One bit of local conservation news is the adoption by Butterfly Conservation of a one mile section of the Oxford Canal near Fenny Compton to the north of Wormleighton Reservoir.  This is also a great area for birds that like scrub and woodland, including both willow and marsh tits.  It will be interesting to see how their management improves the area.  The Canal and River Trust are encouraging more groups to take on this type of initiative, something to consider for other stretches of canal.

Sunday, 6 September 2015

Upper Wardington: gathering of the swallows

The end of summer in Upper Wardington is usually marked by a gathering of the local swallow population on the wires and roofs of the village, often just outside our front door. 
most of the swallow flock
A few "flockings" in the past fortnight had indicated that migration time was getting close. Now it seems imminent.  Early this morning a group of about fifty birds of all ages from adults to just-fledged juveniles were densely packed on the wires: preening, stretching and chattering. 
the view from below
Each vehicle moving through the village prompted them all to lift from the wires and wheel up into the sky.  However, I was able to stand right underneath with my camera, and even chat to neighbours, without disturbing them.  I shared the spectacle with one of our neighbours, who is also a local farmer.  He reported them having a good breeding season with several pairs nesting in the stone barn just around the corner.  This is one of the few old barns left in the area yet to be converted into a house.
a very juvenile swallow not long out of the nest
wing and tail stretch
A hobby dashed overhead, distracting the flock, and causing them to rise up into sky with a chorus of alarm calls.  Swallows are a major part of their diet, but on this occasion it moved rapidly onwards.
jackdaw also enjoying the sunshine
After enjoying the swallows, I travelled down to Bicester Wetland Reserve for some early morning birding.  The water levels are noticeably higher following recent rain, but there were still a few green sandpipers on show, a dunlin (quite rare at this site), two little egrets and a snipe.  A reed warbler was very confiding, sitting out in the early morning sunshine, warming up after a chilly night.  A kingfisher hovered over the pools, a dazzling sight.

reed warbler
My last stop of the morning was Tadmarton Heath where ringing was in progress, and almost straight away a real surprise  -  a flock of thirty five siskins feeding on thistle seed heads.  Andy Turner had caught one in the mist nets - a first for the ringers at this reserve.  I wandered on across the scrubby meadow, picking blackberries and enjoying brief views of a whinchat.
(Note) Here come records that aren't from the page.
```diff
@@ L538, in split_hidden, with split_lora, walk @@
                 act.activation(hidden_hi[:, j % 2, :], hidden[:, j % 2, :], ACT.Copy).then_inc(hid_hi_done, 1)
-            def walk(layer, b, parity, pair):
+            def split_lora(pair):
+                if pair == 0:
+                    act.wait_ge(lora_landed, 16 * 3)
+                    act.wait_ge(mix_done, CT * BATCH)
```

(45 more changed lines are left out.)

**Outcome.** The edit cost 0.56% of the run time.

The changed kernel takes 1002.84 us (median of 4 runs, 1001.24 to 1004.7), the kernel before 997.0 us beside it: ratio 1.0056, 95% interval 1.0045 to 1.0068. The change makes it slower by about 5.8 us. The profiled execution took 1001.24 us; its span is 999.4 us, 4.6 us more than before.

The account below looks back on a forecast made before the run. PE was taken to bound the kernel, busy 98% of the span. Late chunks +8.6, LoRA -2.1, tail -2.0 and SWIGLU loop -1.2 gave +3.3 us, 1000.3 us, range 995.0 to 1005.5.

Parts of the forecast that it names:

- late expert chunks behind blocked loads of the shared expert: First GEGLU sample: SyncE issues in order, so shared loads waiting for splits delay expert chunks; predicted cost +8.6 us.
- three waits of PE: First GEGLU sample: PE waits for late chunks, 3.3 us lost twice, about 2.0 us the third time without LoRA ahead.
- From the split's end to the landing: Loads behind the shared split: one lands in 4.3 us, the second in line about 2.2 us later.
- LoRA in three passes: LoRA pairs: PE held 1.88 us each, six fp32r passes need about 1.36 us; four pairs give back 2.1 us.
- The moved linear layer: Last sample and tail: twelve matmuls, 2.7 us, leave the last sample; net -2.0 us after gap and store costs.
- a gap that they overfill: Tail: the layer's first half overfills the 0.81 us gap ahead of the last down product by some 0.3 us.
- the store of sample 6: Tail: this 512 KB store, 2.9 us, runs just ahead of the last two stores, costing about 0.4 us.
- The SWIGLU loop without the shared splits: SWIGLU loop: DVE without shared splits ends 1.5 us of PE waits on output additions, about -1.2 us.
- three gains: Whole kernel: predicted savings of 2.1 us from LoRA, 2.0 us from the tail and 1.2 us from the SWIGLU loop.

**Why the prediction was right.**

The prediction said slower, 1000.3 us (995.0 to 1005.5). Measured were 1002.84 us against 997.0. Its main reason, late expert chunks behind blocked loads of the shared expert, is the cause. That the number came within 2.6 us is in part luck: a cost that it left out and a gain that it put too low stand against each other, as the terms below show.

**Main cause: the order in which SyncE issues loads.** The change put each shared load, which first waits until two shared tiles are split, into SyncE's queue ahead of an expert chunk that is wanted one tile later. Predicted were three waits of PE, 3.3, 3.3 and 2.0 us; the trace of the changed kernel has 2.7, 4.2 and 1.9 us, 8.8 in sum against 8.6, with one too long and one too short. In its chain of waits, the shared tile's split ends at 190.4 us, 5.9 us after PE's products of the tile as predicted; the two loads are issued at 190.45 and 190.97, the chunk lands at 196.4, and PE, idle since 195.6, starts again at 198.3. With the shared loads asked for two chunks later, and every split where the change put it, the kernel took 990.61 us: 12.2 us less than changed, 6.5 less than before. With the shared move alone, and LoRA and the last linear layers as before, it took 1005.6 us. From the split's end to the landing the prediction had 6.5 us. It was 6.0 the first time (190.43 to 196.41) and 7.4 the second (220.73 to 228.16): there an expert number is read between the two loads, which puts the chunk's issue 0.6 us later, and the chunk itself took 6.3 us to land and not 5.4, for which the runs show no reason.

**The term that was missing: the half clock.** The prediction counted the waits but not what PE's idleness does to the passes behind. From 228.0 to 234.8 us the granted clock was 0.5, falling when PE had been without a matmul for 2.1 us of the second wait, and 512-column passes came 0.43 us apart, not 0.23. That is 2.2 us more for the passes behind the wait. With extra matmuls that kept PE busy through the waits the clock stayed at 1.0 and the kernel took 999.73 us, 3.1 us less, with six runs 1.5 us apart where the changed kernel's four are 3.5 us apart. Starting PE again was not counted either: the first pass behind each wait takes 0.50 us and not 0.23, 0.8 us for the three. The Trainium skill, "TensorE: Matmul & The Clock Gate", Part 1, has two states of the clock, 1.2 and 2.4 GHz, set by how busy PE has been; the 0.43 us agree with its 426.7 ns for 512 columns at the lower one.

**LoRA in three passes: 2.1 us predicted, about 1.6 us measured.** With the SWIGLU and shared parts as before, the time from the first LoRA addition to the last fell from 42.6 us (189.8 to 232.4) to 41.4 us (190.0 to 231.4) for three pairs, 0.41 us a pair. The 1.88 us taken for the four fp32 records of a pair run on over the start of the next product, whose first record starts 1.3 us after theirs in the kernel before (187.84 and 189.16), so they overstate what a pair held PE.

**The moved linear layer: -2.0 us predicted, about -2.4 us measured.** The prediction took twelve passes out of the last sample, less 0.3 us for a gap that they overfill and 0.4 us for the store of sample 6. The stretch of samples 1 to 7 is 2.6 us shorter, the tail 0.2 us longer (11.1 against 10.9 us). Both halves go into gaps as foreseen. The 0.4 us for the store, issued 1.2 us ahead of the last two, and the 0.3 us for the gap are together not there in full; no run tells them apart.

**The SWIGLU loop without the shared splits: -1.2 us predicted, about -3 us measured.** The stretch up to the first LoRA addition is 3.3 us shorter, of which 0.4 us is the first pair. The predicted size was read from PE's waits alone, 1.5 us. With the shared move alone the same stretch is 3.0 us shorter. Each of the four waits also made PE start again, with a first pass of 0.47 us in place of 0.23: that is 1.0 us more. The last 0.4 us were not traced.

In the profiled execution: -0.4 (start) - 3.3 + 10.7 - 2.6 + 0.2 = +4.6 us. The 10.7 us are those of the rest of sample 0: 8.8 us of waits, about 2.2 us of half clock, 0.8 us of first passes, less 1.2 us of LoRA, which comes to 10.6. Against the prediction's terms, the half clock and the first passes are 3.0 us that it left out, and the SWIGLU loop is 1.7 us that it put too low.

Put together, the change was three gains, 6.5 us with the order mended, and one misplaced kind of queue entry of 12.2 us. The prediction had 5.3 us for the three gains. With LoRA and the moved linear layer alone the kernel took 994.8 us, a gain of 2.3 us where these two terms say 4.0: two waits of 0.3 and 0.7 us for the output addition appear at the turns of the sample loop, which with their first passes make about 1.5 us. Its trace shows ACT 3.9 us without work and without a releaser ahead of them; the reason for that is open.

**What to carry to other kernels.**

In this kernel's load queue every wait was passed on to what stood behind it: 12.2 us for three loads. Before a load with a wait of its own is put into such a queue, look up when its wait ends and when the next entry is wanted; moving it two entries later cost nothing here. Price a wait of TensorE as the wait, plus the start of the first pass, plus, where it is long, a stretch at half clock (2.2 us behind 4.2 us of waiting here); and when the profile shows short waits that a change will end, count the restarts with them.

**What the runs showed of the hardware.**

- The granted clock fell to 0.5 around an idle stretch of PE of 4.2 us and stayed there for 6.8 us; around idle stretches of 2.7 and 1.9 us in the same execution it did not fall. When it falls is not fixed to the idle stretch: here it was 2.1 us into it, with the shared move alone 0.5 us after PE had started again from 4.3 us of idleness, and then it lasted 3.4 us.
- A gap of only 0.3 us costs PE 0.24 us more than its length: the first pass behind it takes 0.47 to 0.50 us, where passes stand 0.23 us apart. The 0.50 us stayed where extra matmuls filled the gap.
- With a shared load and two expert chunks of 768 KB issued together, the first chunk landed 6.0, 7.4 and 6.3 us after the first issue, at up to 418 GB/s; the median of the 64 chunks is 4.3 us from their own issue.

Later in the afternoon, back in Upper Wardington, ravens were calling noisily overhead, two pairs tumbling in the air.  Then more - a procession of birds heading towards an arable field below Fox Hill.  In the end I counted fifteen ravens, by far the largest gathering I have seen near in the village since they re-colonised our area about a decade ago.

All in all a day of flocks - some nearly ready for departure (our swallows), some just arrived from further north (siskins), and of course the resident ravens being sociable.